A+ R A-

Полынь-трава горькая... - 15

Содержание материала

 

 

На блоке в этот миг стояла глухая, ватная тишина, нарушаемая только непривычным, поражающим до глубины души незнакомым шипением пара и звуком льющейся воды. В ушах звенело от этой тишины, которая наступила после вулканических, оглушающих уда­ров стихии. Остро стал ощущаться воздух. Будто запах озона, только очень резкий. Запершило в горле...

Старший инженер управления блоком Борис Столярчук, бледный, с каким-то ищущим, беспомощным выражением смотрел на Акимова и Дятлова.

—              Спокойно!—сказал Акимов.— Мы все делали правильно...— И к Перевозченко:—Сбегай, Валера, наверх, посмотри, что там...

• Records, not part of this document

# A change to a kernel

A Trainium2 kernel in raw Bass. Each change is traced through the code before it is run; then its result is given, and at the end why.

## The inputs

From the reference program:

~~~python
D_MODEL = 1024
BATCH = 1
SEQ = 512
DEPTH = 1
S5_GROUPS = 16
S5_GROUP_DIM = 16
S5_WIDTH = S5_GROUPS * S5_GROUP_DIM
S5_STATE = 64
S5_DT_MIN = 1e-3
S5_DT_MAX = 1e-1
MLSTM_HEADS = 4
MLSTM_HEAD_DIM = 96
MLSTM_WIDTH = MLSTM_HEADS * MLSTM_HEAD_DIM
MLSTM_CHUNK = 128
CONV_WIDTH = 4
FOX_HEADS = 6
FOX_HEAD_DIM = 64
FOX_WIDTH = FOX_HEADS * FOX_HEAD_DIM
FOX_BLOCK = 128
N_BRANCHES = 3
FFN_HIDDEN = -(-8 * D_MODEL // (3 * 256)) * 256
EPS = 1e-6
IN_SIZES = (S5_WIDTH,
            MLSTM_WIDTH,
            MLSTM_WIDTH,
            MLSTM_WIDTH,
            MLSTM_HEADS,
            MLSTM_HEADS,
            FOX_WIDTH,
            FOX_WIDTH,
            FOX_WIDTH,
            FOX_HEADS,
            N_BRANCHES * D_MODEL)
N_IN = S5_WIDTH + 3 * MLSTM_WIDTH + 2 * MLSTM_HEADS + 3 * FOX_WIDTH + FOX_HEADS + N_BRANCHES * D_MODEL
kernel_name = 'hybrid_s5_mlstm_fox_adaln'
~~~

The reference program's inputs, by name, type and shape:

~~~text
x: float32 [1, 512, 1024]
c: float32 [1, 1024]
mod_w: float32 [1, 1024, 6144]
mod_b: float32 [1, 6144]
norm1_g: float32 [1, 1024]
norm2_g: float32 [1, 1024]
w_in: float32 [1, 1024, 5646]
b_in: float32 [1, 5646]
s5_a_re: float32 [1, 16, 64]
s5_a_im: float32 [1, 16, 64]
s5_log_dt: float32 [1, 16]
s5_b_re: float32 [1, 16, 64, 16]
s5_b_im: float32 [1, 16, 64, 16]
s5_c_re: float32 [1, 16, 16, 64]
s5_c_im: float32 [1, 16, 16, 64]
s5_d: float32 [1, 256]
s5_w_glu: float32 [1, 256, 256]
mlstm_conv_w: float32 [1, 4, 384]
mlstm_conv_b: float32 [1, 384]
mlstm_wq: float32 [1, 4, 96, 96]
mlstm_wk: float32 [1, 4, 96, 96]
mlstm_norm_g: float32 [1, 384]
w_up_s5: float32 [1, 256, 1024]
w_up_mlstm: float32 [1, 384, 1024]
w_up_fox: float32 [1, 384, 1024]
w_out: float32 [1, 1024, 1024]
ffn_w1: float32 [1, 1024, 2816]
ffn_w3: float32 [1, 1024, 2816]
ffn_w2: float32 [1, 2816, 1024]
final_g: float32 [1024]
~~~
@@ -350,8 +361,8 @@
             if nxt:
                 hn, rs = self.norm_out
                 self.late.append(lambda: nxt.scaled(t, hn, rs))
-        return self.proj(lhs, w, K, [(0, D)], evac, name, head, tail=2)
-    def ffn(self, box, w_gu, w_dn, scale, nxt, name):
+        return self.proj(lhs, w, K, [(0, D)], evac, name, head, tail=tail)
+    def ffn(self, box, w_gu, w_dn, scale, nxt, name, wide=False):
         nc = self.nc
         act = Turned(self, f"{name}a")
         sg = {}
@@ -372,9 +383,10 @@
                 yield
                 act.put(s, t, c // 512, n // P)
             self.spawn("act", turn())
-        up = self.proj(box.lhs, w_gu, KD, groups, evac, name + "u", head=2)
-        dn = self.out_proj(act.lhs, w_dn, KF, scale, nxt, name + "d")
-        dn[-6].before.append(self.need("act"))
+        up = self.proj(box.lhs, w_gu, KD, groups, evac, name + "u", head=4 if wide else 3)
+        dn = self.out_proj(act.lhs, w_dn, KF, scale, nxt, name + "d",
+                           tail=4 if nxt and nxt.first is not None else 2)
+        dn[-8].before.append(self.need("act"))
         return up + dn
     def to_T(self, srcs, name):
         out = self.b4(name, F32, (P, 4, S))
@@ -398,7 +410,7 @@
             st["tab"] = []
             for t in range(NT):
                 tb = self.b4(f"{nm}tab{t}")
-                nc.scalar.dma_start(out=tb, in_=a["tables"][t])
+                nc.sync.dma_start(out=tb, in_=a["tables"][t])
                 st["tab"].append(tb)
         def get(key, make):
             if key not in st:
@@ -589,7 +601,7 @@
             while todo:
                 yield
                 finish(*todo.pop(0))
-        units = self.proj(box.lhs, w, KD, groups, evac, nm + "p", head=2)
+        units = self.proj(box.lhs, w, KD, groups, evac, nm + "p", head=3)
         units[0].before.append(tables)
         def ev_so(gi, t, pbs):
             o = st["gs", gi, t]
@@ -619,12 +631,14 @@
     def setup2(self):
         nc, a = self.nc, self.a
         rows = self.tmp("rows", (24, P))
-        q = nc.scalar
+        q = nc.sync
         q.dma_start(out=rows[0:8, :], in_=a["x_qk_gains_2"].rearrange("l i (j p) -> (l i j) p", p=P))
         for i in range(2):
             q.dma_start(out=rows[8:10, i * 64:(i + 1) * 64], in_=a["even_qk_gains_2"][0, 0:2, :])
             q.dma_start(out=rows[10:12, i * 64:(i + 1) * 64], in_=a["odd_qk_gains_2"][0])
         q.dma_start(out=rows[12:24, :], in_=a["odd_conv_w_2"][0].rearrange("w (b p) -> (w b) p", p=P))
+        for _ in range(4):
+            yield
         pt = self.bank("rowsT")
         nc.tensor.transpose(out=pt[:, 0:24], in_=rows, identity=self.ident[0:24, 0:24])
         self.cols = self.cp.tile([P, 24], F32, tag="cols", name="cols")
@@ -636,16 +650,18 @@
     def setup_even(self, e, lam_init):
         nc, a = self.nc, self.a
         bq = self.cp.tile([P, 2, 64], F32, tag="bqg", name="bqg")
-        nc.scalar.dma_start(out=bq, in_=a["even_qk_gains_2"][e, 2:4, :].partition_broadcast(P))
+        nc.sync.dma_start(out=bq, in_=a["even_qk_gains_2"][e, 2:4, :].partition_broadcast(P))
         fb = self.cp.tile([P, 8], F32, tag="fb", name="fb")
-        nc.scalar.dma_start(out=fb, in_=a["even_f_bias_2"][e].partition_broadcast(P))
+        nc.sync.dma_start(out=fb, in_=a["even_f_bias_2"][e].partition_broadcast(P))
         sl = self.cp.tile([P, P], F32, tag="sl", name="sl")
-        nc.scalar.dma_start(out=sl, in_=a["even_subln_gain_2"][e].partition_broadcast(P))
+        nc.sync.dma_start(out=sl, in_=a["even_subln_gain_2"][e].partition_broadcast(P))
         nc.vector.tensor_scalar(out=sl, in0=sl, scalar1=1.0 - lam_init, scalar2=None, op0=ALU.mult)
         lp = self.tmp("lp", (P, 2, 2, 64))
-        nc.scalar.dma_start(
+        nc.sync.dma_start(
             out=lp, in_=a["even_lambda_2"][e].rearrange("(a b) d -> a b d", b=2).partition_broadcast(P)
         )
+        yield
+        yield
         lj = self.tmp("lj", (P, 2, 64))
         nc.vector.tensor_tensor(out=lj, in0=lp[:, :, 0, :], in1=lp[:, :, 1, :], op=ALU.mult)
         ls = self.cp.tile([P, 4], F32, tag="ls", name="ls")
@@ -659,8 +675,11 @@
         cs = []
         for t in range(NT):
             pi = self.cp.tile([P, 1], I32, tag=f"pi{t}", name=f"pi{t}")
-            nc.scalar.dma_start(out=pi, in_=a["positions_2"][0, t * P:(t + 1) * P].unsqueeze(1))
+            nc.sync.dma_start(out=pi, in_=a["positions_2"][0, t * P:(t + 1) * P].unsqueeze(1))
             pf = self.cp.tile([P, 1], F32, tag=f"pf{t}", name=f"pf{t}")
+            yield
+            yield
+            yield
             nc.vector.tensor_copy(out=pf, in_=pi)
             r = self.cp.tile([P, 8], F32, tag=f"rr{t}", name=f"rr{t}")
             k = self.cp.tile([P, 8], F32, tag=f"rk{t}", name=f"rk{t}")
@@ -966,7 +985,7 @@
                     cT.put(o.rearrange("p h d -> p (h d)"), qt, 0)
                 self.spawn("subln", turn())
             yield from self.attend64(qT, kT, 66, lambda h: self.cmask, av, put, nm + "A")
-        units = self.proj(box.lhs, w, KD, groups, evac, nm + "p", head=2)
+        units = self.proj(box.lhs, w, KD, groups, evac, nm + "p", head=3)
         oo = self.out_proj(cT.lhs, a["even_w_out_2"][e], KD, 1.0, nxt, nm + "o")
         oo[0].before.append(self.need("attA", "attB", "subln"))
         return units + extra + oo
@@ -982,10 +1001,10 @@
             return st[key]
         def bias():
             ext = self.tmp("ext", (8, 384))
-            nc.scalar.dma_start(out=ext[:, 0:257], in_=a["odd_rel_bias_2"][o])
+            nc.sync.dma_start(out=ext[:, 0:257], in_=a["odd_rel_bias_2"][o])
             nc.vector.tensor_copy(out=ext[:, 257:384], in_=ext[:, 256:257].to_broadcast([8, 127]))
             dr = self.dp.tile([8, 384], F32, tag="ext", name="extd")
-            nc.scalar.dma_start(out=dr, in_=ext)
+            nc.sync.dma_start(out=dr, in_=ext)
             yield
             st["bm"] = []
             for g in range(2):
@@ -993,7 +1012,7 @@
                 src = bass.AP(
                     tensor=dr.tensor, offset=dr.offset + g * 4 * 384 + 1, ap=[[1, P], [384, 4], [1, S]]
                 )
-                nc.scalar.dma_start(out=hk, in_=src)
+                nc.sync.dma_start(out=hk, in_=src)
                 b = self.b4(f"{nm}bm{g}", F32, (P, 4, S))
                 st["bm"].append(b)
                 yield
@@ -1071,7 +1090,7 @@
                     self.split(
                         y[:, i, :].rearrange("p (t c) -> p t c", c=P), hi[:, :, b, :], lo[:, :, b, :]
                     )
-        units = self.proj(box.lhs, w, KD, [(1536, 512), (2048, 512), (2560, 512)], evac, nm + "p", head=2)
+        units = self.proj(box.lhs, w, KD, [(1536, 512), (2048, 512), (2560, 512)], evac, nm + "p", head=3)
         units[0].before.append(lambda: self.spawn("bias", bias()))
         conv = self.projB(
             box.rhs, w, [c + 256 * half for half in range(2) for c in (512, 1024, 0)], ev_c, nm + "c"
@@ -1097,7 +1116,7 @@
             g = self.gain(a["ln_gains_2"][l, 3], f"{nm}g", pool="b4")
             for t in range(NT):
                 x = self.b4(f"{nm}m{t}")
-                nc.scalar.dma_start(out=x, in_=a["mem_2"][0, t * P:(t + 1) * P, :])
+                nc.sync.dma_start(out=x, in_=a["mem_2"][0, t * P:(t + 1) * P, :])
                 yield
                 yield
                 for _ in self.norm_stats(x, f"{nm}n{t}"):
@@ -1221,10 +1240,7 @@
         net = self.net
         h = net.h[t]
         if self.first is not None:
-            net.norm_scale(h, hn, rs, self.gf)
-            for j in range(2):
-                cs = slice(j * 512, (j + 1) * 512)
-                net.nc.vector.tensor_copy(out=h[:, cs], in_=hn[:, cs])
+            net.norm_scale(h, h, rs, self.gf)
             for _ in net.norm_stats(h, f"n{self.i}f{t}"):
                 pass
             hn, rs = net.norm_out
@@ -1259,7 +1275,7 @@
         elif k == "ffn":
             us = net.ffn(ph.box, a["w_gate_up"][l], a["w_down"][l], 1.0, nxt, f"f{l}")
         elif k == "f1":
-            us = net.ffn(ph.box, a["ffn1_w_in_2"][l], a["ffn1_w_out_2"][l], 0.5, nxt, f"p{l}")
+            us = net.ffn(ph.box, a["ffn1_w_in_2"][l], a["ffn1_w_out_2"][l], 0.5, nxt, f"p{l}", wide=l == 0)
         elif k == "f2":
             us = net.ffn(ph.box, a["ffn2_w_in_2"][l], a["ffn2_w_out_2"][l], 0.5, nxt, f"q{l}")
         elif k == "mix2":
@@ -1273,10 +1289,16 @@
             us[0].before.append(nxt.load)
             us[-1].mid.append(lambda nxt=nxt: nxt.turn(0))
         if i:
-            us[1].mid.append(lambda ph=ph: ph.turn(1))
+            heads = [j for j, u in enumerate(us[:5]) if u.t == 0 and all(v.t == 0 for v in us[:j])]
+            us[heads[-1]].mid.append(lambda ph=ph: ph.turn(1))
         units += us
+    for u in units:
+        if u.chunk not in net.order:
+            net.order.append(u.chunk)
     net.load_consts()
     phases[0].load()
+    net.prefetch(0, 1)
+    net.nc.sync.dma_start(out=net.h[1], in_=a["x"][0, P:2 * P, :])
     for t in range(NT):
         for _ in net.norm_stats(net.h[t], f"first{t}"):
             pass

В этот миг распахнулась дверь из машинного зала. Влетел закоп­ченный старший машинист турбины Вячеслав Бражник. «Пожар в машзале!»—пронзительно выкрикнул он, добавил еще что-то непонятное и выскочил назад, в огонь и бешеную радиацию.

 

Бражник Вячеслав Степанович родился 3 марта 1957 года в городе Атбасар, Казахской ССР. В 1979 году начал трудовую деятельность на Чернобыльской АЭС в должности электромонтёра электрического цеха. В октябре 1980 года был переведён на должность машиниста-обходчика турбинного оборудования. Характеризовался как человек большой ответственности и профессионал, качественно выполняющий свою работу.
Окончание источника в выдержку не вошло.